Graham Annesley believes Manly prop Sean Keppie wrongly got away scot-free after a high tackle that concussed South Sydney halfback Adam Reynolds.
The NRL head of football, speaking at his weekly media briefing on Monday, opined that referee Gerard Sutton, the Bunker - led in this instance by senior review official Ashley Klein - and the match review committee erred by not sanctioning Keppie.
In his view, the bench forward should have been penalised, sin-binned and charged for the contact.
Keppie whacked Reynolds just after he kicked 50 seconds into the second half of the Rabbitohs' 26-12 win at Lottoland on Saturday.
The playmaker's head hit the ground and he subsequently failed a HIA, leaving him to watch from the sideline. He'll need to pass concussion protocols to face the Roosters on Friday night.
Keppie’s hit on Reynolds
"I am in a position as head of football where I have to apply my own judgement. And in my judgement, that incident should not have escaped action of some form," Annesley said.
"Certainly, should there have been a penalty? Yes, I believe there should. Should it have been a sin-bin? I think it should. Should there have been a charge? I think there should have been.
"I can't do anything about it now, of course. I don't sit on the match review committee. I'm not in the Bunker. And again, it's only my judgement.
"Whether a tackle comes off another part of the body before hitting a player in the head can be a mitigating factor, but it doesn't mean that an offence hasn't occurred.
"To me, the real question is: Was the initial contact high? We do obviously have a heavy emphasis at this stage about contact with the head or neck that's unnecessary."
Canterbury winger Dallin Watene-Zelezniak was sin-binned for a high tackle on Penrith general Nathan Cleary on Saturday and has accepted a two-match ban.
Annesley didn't say whether he thought Keppie should also have been suspended. He noted the match review committee generally do a good job of assessing such incidents against similar past offences so they stay consistent in their grading.
Elsewhere, Annesley said Chris Sutton, the referee in Sunday's Cronulla-Canberra clash, made the correct decision to stop play after Jack Wighton copped a head knock despite it halting the Sharks' attacking momentum as they fought back in the second half.
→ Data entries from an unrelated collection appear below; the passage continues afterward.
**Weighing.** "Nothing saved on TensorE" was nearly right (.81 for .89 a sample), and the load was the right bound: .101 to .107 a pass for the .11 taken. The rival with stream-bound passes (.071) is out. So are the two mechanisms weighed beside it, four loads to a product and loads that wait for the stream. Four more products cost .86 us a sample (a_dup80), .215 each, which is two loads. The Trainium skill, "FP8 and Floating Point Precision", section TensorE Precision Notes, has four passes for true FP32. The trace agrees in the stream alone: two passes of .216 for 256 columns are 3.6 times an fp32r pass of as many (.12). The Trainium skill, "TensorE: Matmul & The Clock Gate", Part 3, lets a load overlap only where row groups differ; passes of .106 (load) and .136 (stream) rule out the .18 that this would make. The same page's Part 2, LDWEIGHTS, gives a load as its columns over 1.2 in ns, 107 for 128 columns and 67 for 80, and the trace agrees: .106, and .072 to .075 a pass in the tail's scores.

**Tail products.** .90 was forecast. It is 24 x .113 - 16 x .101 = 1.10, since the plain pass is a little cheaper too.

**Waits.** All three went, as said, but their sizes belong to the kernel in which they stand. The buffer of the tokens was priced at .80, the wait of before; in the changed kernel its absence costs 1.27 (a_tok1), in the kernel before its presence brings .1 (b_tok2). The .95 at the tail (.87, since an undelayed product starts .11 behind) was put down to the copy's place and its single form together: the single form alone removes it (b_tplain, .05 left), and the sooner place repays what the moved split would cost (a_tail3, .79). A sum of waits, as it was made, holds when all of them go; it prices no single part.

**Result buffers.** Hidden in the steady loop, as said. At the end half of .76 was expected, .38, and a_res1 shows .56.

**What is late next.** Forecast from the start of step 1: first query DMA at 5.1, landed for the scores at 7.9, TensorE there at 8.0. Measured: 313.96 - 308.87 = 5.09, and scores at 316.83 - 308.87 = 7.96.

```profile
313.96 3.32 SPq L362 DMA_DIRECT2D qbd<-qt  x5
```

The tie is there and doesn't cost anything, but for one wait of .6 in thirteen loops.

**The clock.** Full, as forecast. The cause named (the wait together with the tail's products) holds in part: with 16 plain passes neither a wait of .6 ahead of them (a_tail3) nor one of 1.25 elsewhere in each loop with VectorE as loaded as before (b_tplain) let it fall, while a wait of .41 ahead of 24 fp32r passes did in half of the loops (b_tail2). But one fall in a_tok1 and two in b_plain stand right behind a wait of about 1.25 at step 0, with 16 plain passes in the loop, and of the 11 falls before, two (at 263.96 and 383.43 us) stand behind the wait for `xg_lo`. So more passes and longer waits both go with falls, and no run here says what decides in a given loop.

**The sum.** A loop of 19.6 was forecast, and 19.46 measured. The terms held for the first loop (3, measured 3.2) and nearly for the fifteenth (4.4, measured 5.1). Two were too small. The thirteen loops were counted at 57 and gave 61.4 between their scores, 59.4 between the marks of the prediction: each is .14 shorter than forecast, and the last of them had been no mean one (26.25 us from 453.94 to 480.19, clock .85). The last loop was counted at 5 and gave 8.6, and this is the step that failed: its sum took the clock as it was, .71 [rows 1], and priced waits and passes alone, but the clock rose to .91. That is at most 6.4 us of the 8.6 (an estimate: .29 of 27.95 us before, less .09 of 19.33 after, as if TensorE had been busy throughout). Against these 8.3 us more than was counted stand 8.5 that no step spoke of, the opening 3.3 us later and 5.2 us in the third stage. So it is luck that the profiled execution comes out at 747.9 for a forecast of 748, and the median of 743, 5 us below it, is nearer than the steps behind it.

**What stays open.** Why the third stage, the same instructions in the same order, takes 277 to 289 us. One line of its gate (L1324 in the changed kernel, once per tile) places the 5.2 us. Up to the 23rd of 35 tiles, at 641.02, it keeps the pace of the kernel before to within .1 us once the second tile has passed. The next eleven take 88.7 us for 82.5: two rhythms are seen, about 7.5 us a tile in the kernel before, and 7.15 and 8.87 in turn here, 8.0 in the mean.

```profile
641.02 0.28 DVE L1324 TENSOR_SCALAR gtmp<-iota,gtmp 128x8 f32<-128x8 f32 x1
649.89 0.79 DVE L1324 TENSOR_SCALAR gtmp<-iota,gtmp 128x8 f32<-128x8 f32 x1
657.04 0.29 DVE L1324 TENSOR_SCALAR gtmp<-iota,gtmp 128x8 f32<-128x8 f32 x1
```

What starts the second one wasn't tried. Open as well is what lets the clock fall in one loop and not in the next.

Cronulla coach John Morris admitted he was "really confused" about the call after his team's 12-10 defeat.
New rules stipulate that when a trainer asks the whistleblower to stop the match for an injury, the player must be interchanged or taken off for two minutes of elapsed game time before they can return.
Graham Annesley weekly football briefing - Round 2
But in the relevant situation, Sutton saw Wighton clash heads with Connor Tracey before dropping to his haunches, so he blew time off.
"I can understand why Sharks fans would say, 'Well, why are we stopping the game? [Wighton] is up on his feet, he's trying to rejoin the defensive line, we're a great attacking position'," Annesley said.
"But we clearly have an incident here where a player has received a pretty heavy head knock. Referees are encouraged where they see any kind of instability in players at all after a head knock to stop the game immediately, so a player can be assessed.
"It's obviously a player welfare issue … [The referee] has got an obligation in that scenario to stop the game."
Head-injury spotters at the match had flagged the issue for the Raiders doctor to review on video, but Sutton had already stopped play before they could act.
However, Annesley said that play should not have stopped in Thursday's Parramatta-Melbourne game when Clint Gutherson had his ankle strapped in the lead-up to his Eels taking a line drop-out.
Every try from round 2
Annesley also deemed the Bunker wrongly overturned a try to Warriors hooker Wayde Egan for a knock-on against the Knights on Friday, suggesting that ultra-slow motion replays didn't help the decision-making.
There's been some debate over the merit of the Dally M Medal voting system, where an ex-player gives votes on a 3-2-1 basis, after Roosters halfback Luke Keary didn't receive any points despite his starring performance in Sunday's 40-6 win against the Wests Tigers.
"The judging for Dally M is done by experts and there will always be various opinions about who the best players are and how many points players should get," Annesley told NRL.com.
"It's done independently of the NRL, as it should be. It's done by experts – former players. I think we just have to accept that not everyone will agree with their decisions, but over the course of a season, you’d like to think that those things even out."